Niet iedereen weet dat de historische taalkunde met behulp van fonologische reconstructie en de vroegmoderne grammatica’s vrij nauwkeurig kan bepalen hoe het Nederlands van de zeventiende eeuw geklonken moet hebben. Om de taal en tekst van de zeventiende eeuw dichter bij het grote publiek te brengen, hebben Ineke Huysman (Huygens ING) en Peter-Alexander Kerkhof (Universiteit Leiden) een podcastaflevering gemaakt over het gesproken Nederlands van de zeventiende eeuw aan de hand van het reisjournaal (1645-1647) van de gebroeders de Witt.
In de podcast bespreken zij de tegenstellingen tussen de correspondentietaal van Johan de Witt en de taal van zijn reisaantekeningen, de gekunsteldheid van het geschreven zeventiende-eeuwse Nederlands en hoe wetenschappers desondanks toegang kunnen krijgen tot de alledaagse uitspraak van toen. De podcast is hier te beluisteren.
Daarnaast hebben zij een YouTube-filmpje gemaakt waarin een kleine selectie van De Witts reisaantekeningen in woord en beeld te volgen zijn.
Literatuur:
- Bree, C. van, Leerboek voor de historische grammatica van het Nederlands, 2e uitgave (S.l.: Universiteit Leiden, 2016)

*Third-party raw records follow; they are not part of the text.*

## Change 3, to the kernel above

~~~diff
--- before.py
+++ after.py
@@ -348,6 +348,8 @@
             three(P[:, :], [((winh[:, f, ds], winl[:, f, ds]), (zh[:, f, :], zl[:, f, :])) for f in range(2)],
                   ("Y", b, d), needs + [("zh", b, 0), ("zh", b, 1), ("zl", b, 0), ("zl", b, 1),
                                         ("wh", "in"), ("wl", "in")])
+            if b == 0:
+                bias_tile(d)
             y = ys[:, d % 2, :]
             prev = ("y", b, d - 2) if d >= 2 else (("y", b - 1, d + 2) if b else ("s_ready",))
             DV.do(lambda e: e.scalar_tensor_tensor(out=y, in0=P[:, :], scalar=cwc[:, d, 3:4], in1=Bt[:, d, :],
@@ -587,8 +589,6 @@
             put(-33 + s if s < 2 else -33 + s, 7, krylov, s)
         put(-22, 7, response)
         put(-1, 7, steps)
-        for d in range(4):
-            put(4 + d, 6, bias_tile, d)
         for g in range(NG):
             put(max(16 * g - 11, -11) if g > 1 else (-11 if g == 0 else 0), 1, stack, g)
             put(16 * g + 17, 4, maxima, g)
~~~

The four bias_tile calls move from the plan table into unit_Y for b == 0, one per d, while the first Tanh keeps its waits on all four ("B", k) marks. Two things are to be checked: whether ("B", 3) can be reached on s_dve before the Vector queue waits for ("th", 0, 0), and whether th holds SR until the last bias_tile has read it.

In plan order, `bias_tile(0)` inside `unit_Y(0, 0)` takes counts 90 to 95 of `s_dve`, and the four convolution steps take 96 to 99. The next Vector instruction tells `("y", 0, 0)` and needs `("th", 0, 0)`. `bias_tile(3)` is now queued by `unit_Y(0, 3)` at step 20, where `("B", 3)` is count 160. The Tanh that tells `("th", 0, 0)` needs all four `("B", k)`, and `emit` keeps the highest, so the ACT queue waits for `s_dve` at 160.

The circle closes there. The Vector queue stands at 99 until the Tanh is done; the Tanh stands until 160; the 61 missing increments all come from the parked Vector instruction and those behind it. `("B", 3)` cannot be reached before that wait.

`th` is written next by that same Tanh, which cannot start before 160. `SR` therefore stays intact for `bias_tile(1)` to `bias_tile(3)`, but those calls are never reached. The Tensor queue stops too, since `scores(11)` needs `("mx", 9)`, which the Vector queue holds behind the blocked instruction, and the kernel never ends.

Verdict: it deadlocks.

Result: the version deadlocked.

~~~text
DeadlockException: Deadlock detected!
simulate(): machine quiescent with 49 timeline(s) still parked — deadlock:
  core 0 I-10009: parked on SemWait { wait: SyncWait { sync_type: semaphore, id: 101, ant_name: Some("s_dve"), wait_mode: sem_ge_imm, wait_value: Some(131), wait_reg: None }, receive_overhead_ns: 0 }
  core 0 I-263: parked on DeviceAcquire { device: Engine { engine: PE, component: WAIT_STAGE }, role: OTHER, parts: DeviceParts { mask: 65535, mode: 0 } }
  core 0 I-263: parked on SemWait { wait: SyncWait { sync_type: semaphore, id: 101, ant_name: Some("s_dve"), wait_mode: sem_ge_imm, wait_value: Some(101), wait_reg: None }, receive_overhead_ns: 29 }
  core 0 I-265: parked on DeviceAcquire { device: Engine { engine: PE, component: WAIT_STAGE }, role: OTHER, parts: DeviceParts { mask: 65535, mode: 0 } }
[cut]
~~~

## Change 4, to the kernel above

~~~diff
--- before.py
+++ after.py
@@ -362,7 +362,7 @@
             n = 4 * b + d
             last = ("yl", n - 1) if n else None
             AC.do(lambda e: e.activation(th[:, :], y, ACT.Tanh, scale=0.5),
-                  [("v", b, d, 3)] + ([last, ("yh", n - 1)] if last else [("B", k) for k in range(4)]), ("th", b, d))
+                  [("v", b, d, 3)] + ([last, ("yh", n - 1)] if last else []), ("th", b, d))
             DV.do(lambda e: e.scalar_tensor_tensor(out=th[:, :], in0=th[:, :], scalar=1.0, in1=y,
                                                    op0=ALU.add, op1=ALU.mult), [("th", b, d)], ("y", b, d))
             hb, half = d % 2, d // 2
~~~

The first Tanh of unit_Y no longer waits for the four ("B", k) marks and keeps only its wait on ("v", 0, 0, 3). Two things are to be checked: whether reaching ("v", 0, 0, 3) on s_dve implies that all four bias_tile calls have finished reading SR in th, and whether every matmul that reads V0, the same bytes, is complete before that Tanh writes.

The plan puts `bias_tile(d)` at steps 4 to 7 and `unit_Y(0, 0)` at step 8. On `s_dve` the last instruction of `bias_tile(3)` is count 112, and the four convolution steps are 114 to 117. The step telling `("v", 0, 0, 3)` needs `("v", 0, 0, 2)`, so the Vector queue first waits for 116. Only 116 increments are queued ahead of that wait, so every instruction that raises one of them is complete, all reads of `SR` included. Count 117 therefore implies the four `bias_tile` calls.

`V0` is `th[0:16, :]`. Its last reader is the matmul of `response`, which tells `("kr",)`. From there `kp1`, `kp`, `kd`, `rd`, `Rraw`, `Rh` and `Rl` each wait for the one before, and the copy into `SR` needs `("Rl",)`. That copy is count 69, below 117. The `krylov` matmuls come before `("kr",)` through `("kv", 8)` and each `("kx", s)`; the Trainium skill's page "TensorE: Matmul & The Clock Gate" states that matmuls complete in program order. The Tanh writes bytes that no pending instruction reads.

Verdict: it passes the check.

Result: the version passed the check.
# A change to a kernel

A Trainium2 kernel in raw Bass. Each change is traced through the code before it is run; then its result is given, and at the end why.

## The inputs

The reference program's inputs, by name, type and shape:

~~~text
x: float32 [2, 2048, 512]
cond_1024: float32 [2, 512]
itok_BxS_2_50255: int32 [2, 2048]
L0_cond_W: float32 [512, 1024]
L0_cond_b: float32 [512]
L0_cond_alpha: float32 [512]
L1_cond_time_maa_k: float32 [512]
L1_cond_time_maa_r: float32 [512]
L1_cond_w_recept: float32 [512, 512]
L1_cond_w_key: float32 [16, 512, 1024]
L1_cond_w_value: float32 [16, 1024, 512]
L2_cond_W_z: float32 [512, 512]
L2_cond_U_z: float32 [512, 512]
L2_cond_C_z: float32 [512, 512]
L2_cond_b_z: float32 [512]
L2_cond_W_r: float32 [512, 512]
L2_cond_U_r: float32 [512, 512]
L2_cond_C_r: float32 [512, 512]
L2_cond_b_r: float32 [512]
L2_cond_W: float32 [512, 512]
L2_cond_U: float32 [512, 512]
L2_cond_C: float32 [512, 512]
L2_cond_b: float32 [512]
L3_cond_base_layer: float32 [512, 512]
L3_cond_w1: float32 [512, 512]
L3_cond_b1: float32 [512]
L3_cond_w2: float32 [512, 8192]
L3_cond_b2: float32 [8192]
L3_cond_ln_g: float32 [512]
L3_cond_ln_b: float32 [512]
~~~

- Kate Hermanszoon, L. ten, Aenleiding tot de kennisse van het verhevene deel der Nederduitsche sprake (2 delen) (1723)
- Loon, J. van, Historische fonologie van het Nederlands, herziene uitgave (Deurne: Universitas Books, 2014)
- Schönfeld, M., Loey, H. van, Clement, A., Schönfeld’s Historische grammatica van het Nederlands: klankleer, vormleer, woordvorming, 6e druk. (Zutphen: Thieme, 1960)
- Spieghel, H.,Twe-spraack vande Nederduitsche letterkunst (1584)
- Winschooten, W. van, Letterkonst, sijnde het eerste deel van de Neederlandse spraakkonst (1683)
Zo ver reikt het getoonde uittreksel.